Le 24 juin Avello m’envoie des précisions:
Jacques Dekoster, membre fondateur, a pris la parole lors de cet événement, entouré par ses enfants, et il a profité de ce temps pour mettre à l’honneur toutes les femmes de ces membres fondateurs (dont la sienne) qui ont fait beaucoup pour la cause cycliste, malgré une présence souvent dans l’ombre de leurs maris/compagnons. Les membres fondateurs du GRACQ ont également été explicitement remerciés et applaudis lors du discours de départ fait par la directrice de l’association. De nombreux « anciens » comme Guy Egerickx, ou Marina De Ridder étaient présents tout du long et ont fait partie de la fête, chaleureusement entourés par d’autres membres plus récents.

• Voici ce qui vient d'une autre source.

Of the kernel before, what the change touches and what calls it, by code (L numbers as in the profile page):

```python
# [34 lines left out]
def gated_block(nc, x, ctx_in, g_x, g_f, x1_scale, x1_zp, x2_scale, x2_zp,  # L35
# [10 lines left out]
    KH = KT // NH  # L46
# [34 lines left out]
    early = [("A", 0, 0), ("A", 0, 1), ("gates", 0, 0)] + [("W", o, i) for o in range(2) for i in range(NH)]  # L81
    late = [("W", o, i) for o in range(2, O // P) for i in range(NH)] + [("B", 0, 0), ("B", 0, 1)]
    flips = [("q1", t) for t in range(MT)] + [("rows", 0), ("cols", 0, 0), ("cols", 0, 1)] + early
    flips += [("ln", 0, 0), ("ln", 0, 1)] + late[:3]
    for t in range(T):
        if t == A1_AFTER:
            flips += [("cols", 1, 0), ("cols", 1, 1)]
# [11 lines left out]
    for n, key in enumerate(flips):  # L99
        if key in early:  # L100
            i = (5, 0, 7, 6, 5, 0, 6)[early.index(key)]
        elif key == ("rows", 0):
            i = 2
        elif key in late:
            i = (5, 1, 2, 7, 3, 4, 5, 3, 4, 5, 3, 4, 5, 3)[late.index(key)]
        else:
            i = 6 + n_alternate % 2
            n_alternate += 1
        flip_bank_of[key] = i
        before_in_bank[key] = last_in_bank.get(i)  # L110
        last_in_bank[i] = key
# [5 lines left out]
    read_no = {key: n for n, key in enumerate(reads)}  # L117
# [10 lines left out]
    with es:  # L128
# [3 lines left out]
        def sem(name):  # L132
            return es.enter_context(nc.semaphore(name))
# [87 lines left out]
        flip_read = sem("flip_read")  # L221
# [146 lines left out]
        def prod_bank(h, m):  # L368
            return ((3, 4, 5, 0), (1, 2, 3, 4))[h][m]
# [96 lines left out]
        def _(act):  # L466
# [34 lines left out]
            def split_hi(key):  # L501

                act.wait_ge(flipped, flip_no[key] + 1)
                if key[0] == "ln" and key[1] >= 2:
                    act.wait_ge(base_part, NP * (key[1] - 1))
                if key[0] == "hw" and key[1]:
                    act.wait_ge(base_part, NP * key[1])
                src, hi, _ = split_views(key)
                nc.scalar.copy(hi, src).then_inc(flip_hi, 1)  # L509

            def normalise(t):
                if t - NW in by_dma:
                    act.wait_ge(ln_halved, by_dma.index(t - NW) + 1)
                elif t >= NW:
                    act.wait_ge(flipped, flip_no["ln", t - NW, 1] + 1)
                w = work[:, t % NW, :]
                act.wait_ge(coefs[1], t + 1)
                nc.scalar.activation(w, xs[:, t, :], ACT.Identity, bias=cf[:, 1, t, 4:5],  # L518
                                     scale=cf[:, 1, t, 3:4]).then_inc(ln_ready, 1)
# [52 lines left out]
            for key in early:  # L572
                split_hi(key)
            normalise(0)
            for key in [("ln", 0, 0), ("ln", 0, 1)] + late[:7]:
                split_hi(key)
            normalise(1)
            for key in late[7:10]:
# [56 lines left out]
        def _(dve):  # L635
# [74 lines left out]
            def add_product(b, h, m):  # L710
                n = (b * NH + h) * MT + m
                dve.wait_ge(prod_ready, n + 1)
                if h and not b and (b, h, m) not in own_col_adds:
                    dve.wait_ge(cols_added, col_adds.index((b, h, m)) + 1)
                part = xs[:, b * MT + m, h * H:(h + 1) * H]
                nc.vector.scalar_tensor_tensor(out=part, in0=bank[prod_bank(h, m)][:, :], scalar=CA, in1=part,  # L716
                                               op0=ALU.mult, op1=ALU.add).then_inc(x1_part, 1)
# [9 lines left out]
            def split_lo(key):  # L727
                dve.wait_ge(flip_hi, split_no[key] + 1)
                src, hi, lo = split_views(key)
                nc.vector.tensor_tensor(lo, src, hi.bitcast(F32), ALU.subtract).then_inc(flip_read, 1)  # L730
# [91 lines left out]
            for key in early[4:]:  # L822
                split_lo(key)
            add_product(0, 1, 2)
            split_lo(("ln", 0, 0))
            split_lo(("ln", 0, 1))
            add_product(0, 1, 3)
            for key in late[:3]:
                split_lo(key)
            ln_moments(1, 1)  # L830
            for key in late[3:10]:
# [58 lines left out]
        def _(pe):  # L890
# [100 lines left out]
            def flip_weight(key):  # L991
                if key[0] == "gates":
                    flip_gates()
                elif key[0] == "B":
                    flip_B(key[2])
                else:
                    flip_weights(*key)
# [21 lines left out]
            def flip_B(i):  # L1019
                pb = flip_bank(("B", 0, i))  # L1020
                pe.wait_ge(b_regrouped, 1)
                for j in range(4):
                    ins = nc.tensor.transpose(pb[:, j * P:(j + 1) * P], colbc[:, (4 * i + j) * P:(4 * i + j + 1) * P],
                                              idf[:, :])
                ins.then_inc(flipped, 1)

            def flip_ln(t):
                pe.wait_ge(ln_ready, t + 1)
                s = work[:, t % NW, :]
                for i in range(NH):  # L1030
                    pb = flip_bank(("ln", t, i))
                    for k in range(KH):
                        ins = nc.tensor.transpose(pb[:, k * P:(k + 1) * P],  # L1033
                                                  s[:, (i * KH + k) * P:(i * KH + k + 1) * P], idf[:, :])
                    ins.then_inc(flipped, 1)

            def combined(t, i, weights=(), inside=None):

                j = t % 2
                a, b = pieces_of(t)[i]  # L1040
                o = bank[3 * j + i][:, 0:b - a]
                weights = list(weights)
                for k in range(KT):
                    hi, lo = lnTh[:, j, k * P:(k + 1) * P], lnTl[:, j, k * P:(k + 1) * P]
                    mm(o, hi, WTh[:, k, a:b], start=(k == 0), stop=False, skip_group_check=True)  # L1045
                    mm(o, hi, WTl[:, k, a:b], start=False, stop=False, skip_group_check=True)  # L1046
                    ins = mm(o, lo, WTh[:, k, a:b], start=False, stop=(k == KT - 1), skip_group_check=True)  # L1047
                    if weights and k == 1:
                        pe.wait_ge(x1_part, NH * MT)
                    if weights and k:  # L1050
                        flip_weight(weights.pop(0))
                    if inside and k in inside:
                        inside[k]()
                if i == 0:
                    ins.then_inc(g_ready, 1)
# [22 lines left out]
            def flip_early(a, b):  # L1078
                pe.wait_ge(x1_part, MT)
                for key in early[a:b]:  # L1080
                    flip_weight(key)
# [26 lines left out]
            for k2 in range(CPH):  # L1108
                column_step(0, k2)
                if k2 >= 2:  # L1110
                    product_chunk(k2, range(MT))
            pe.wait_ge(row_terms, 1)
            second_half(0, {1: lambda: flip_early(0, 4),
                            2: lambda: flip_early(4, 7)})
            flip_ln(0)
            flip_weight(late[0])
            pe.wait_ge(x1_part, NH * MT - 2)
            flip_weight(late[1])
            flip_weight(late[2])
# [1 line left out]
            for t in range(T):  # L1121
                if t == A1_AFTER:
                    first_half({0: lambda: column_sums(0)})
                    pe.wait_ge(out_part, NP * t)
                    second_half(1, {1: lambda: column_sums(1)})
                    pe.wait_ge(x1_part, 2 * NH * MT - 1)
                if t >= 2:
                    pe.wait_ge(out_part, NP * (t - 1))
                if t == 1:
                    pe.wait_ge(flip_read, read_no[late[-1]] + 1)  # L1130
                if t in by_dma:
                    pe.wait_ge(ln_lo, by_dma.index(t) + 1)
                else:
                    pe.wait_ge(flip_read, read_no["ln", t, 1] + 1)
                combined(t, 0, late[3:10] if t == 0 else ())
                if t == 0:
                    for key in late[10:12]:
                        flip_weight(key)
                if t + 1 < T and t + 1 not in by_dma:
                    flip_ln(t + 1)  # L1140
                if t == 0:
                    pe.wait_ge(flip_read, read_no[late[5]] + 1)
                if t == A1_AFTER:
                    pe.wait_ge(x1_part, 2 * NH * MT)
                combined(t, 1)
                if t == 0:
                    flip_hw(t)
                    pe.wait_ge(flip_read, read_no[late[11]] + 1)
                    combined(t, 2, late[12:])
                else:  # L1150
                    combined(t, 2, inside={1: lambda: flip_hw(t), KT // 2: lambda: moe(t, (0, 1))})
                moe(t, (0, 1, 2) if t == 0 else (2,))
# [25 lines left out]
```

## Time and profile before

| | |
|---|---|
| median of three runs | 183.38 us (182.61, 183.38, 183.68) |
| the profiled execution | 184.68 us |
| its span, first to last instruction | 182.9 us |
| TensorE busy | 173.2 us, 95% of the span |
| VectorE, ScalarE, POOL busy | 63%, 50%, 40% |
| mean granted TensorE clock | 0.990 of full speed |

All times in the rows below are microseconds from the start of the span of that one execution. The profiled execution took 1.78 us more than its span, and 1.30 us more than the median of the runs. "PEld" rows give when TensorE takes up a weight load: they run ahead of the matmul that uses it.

Toutes choses qu’on croit volontiers sur paroles !




Merci, Isabelle, tu as bien raison de parler des fondateurs, des anciens. Bien souvent, en effet, j’ai l’impression que les jeunes adultes actuels n’ont plus la mémoire des anciens, la reconnaissance et le respect, l’utilisation de leur savoir, dans beaucoup d’associations, pas seulement cyclistes.
Merci pour ta continuité, tes recherches, ton suivi, bravo bravo!
Je l’ai observé dans des associations beaucoup moins anciennes.
Quand je suis arrivé en 2007 dans l’association locale à Besançon, j’ai passé des heures à écouter des anciens (qui n’étaient pas forcément âgés, mais qui étaient dans l’association depuis sa création en 1990) afin de connaître l’histoire (manifestations passées, historiques des revendications et des demandes à la ville…).
Mais quand moi je suis parti, ceux qui m’ont succédé n’ont pas fait ce travail du tout. L’association a fait des choses très bien depuis, mais elle est totalement (ou presque) amnésique. J’ai vu l’association critiquer des réalisations de la ville, alors que celles-ci respectaient à la lettre des anciennes demandes de l’association qui dataient d’avant moi.
Ceci dit, c’est pareil au sein des services de la ville. Il m’est arrivé d’indiquer à des techniciens que des choses promises à l’association en réunion au service voirie-mobilité n’avaient jamais été réalisées, et ils n’étaient au courant ni de la demande ni de la promesse.
Le renouvellement sans transmission des informations conduit aussi à l’oubli de dossiers et autres documents au fond des armoires, de matériel au fond du garage, etc.